Something’s Brewing: February 2026

Phil Mellows discovers some of the radical moves underway to save our hard-hit pubs

A board up pub behind a row of low fencing painted white
The Old Spotted Dog in Forest Gate – Ewan Munro, CC BY-SA 2.0 https://creativecommons.org/licenses/by-sa/2.0, via Wikimedia Commons

Pubs were once an unchanging feature of our streets. Solid, reliable places where they sold the same kind of beer to the same kind of
people, where you could always find a friendly face – and occasionally a friendly fight.

Well, perhaps that’s not true, it’s just the way that pubs appear in our shared mythology, like EastEnders. Yet it’s hard not to notice that the pub landscape is changing fast these days. There are permanent closures, of course, but there is also renewal. Pubs are changing, adapting to new challenges, different customer behaviours.

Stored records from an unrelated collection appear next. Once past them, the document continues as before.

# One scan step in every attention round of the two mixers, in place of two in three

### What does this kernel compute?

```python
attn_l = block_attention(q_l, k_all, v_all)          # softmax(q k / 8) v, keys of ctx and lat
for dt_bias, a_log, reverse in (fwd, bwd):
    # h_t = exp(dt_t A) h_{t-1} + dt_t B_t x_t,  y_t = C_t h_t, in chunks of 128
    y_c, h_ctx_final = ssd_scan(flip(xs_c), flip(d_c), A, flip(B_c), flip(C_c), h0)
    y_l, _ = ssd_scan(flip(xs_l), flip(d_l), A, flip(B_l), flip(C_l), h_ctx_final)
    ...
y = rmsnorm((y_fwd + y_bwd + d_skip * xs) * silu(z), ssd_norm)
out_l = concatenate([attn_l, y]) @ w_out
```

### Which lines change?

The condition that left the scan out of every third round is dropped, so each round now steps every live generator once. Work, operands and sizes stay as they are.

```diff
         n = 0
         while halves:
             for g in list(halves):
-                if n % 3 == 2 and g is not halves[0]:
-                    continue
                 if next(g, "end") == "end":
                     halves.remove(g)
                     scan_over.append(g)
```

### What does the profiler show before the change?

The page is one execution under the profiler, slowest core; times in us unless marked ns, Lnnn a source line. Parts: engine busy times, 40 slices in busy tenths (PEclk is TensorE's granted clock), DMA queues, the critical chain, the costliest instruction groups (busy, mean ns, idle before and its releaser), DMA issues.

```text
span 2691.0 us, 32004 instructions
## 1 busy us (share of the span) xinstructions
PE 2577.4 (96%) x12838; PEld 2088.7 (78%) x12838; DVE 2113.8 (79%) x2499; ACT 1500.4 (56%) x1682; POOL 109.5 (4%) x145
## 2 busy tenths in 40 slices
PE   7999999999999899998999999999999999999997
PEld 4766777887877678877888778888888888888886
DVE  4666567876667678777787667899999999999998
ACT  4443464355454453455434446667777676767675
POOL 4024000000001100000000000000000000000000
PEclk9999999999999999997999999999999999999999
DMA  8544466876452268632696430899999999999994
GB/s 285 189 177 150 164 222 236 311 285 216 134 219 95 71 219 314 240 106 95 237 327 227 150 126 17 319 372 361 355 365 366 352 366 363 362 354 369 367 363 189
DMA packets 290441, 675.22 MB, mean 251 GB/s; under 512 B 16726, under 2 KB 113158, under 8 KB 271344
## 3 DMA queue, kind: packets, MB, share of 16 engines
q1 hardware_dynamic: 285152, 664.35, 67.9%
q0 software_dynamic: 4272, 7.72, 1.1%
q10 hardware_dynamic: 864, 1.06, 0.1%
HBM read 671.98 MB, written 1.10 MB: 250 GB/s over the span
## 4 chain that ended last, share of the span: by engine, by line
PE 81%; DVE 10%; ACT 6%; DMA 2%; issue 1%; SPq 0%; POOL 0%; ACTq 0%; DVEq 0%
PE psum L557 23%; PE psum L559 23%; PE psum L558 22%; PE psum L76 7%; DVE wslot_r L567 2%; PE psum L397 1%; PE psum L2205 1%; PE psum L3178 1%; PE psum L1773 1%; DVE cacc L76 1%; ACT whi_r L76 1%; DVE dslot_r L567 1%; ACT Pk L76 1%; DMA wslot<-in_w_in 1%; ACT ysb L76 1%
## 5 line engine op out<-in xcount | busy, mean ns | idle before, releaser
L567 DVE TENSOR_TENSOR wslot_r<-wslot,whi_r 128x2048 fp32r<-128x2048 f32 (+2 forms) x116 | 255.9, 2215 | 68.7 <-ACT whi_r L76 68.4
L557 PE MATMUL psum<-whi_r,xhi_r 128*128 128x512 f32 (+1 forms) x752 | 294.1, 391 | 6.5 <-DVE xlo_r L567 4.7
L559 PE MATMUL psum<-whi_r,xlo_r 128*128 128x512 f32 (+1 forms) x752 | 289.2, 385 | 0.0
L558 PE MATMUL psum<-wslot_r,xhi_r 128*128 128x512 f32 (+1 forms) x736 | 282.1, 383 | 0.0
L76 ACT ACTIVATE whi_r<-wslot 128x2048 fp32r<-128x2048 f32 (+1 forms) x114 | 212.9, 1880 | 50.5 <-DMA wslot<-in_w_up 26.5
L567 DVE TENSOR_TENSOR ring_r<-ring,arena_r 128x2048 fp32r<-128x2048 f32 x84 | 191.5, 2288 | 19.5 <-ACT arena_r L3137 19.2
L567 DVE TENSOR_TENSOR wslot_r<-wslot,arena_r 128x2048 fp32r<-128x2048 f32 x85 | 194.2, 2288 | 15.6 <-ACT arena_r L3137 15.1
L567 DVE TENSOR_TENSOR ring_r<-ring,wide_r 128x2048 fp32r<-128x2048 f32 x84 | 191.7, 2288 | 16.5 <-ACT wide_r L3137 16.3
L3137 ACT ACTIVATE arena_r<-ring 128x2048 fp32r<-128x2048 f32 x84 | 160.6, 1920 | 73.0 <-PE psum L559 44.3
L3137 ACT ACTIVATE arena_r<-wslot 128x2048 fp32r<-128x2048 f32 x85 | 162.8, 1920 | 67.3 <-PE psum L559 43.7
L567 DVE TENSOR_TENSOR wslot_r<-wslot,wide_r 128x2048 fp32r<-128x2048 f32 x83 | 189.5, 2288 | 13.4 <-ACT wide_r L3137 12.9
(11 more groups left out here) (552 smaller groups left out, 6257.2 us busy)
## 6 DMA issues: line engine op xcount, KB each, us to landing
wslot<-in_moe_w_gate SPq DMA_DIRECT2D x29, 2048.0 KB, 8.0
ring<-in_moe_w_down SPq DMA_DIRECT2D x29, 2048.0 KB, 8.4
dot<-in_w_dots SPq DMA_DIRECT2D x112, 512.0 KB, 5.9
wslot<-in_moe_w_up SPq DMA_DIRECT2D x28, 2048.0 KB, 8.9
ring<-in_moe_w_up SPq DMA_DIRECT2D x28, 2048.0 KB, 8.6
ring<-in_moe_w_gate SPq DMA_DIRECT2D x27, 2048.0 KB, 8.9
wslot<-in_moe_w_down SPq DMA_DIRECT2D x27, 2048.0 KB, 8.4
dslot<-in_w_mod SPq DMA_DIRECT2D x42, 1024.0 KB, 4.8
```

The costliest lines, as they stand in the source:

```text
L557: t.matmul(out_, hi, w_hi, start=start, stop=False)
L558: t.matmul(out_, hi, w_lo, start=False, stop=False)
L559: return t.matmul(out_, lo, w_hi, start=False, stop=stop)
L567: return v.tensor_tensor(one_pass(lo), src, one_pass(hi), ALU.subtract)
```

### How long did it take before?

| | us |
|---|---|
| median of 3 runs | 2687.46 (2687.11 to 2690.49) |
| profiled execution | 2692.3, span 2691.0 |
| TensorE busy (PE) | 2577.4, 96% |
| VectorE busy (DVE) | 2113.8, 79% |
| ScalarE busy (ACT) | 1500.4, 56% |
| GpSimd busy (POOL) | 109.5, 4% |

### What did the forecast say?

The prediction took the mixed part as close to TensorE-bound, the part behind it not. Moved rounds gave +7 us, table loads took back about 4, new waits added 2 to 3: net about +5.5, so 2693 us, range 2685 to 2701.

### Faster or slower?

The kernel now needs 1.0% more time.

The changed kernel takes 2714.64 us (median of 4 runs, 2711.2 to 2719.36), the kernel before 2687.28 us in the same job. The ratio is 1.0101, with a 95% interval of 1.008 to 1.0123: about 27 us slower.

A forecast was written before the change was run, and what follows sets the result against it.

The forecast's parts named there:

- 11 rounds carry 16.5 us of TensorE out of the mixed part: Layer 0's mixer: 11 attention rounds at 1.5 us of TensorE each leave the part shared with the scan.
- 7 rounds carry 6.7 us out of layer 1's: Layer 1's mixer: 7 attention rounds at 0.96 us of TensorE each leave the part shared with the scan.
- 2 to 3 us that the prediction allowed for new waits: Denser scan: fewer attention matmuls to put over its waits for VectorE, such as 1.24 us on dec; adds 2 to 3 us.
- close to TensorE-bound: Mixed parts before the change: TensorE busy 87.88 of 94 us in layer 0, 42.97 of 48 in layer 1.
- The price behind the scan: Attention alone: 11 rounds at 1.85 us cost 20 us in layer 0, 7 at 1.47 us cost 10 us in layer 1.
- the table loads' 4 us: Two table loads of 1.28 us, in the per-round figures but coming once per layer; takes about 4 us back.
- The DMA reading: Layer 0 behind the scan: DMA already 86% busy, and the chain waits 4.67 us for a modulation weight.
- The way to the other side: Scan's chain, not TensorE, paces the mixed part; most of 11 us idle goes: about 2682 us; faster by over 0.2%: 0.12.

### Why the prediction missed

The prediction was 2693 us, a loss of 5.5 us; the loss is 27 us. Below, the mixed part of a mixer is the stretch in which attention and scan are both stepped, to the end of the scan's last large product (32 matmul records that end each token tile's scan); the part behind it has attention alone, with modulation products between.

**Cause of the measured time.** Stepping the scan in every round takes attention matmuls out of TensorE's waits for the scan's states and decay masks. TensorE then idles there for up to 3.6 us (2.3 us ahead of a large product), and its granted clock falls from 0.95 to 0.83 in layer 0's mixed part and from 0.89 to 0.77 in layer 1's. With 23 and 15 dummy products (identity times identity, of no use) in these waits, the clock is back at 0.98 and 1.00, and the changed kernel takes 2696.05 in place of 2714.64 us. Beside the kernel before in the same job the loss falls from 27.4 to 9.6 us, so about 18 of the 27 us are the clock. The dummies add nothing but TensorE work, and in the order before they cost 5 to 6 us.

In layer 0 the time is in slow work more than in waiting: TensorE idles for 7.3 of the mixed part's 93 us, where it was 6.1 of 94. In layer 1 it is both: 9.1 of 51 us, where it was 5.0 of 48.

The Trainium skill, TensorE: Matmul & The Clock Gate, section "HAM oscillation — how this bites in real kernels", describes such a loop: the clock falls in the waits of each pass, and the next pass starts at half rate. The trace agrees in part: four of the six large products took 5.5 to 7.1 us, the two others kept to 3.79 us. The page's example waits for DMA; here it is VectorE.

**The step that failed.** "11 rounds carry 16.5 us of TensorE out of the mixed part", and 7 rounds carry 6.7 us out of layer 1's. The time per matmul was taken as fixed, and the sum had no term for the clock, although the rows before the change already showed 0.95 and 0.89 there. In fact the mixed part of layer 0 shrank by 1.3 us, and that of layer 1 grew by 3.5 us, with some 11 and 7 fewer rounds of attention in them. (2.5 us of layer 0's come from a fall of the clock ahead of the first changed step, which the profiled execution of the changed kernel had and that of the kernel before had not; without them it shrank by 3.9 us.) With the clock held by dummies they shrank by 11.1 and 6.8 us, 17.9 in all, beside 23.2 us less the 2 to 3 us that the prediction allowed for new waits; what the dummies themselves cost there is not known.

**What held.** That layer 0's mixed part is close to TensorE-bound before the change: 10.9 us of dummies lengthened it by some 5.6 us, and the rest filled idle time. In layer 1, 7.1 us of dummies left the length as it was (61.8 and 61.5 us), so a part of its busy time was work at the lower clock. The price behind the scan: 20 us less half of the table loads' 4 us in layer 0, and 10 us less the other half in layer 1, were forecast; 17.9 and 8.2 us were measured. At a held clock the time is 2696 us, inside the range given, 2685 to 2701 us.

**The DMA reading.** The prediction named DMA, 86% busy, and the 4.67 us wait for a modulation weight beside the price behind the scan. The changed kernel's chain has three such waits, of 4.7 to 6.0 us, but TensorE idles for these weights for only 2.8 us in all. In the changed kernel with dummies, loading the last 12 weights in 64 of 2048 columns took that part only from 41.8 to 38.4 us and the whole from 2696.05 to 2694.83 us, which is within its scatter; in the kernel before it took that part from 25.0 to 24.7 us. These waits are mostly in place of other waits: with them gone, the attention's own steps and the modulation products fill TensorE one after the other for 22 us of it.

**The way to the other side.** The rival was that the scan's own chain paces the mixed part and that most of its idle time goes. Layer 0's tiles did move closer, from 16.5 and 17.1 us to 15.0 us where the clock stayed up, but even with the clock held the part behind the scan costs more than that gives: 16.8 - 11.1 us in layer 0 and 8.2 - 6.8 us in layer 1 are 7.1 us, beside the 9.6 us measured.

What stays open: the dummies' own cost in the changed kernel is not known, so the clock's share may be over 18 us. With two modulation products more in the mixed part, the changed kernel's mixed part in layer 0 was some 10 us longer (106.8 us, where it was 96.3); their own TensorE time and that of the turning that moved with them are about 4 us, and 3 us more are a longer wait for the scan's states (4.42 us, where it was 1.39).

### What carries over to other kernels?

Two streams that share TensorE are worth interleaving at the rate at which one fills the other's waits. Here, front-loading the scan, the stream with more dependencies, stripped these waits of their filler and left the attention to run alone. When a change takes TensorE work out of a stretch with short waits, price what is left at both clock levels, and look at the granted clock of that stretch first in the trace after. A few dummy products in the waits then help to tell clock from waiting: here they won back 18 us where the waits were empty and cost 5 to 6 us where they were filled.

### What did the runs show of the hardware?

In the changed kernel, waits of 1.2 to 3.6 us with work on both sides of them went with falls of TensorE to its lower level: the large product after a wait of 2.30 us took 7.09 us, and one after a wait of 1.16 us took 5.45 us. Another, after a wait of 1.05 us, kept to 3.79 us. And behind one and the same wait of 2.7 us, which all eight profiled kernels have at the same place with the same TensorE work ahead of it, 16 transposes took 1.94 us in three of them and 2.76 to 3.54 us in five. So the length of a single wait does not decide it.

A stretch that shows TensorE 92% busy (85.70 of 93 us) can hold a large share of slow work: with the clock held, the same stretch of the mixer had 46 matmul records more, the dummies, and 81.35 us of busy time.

Many were built, on a large scale, during the 19th Century when demand was high for beer and somewhere warm to sit. These spaces continue to cost money, in rent, in investment, in décor and furnishings, in staffing and so on. The challenge is how to work that space to maximum advantage, to get people to fill it and pay money over the bar.

With costs rising fast, those parts of the day, or the week, when there are no customers – and a lot of licensees are choosing to open shorter hours – are a drain that endangers the business.

Entertainments and events might draw people in during the quiet times, but that itself costs money. What we’re now beginning to see are more radical approaches.

At the end of last year, Newham Council gave the go-ahead for the restoration of the Old Spotted Dog in Forest Gate, the Borough’s oldest building that’s not a church, which closed in 2004.

This is great news, but it’s not going to be just a pub. The site will also include a hotel and flats – which will subsidise a smaller pub operation, preserving only the parts of architectural value.

Over in Stratford, there are plans to revive the Builders Arms, which closed in 2020, as part of a vast complex of student accommodation. Again, the vision is much broader than a pub.

And on a smaller scale, the Britannia in Plaistow Grove is due to reopen with flats above providing a steady income.

Each of these schemes recognises that we still need pubs. And thought has gone into how a pub might be sustainable within a bigger plan for the space. Hopefully this will help to make sure we don’t lose them again.